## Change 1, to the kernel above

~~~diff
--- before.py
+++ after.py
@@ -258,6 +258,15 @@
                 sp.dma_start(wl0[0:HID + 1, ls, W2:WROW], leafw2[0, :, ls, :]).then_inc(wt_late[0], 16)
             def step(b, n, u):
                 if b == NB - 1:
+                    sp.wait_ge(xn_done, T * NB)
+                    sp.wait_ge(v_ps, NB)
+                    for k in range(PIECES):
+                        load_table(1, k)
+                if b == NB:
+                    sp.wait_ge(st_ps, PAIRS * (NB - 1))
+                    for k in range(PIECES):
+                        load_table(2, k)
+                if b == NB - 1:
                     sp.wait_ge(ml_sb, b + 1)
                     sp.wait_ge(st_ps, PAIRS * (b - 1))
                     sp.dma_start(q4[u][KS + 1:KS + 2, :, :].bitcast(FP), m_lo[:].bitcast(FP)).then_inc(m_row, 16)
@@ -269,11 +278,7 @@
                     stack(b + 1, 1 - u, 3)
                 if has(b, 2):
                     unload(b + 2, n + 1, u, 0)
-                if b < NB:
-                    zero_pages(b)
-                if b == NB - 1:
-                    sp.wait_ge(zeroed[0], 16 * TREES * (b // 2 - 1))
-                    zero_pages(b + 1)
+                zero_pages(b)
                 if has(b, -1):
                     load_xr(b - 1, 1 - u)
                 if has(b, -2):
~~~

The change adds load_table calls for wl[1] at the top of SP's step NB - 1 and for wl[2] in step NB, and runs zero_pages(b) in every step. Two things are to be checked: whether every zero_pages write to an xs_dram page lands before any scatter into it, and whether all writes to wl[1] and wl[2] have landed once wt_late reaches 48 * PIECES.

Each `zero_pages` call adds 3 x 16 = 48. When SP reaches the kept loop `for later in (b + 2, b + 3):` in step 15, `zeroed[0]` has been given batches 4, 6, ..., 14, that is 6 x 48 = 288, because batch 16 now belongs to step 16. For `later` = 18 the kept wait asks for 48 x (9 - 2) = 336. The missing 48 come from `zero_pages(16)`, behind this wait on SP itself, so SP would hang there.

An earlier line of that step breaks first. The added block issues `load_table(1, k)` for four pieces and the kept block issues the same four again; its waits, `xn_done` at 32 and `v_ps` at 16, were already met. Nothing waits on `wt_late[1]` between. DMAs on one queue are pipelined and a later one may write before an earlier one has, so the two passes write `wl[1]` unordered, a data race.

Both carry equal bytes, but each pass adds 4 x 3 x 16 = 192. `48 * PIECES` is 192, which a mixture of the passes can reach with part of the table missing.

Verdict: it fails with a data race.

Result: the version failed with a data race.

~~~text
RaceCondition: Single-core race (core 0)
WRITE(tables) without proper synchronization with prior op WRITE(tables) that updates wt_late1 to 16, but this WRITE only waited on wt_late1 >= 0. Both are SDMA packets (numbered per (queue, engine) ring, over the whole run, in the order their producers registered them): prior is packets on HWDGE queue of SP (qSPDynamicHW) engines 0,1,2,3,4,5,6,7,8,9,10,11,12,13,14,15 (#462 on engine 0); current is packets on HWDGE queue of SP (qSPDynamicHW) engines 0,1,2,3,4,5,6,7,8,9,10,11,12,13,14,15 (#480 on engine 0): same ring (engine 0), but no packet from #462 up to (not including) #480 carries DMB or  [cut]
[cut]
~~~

======

From the entries above, return exactly the line containing "would hang there.", the line containing "An earlier line", and all lines between, and nothing else.

- Solution:
Each `zero_pages` call adds 3 x 16 = 48. When SP reaches the kept loop `for later in (b + 2, b + 3):` in step 15, `zeroed[0]` has been given batches 4, 6, ..., 14, that is 6 x 48 = 288, because batch 16 now belongs to step 16. For `later` = 18 the kept wait asks for 48 x (9 - 2) = 336. The missing 48 come from `zero_pages(16)`, behind this wait on SP itself, so SP would hang there.

An earlier line of that step breaks first. The added block issues `load_table(1, k)` for four pieces and the kept block issues the same four again; its waits, `xn_done` at 32 and `v_ps` at 16, were already met. Nothing waits on `wt_late[1]` between. DMAs on one queue are pipelined and a later one may write before an earlier one has, so the two passes write `wl[1]` unordered, a data race.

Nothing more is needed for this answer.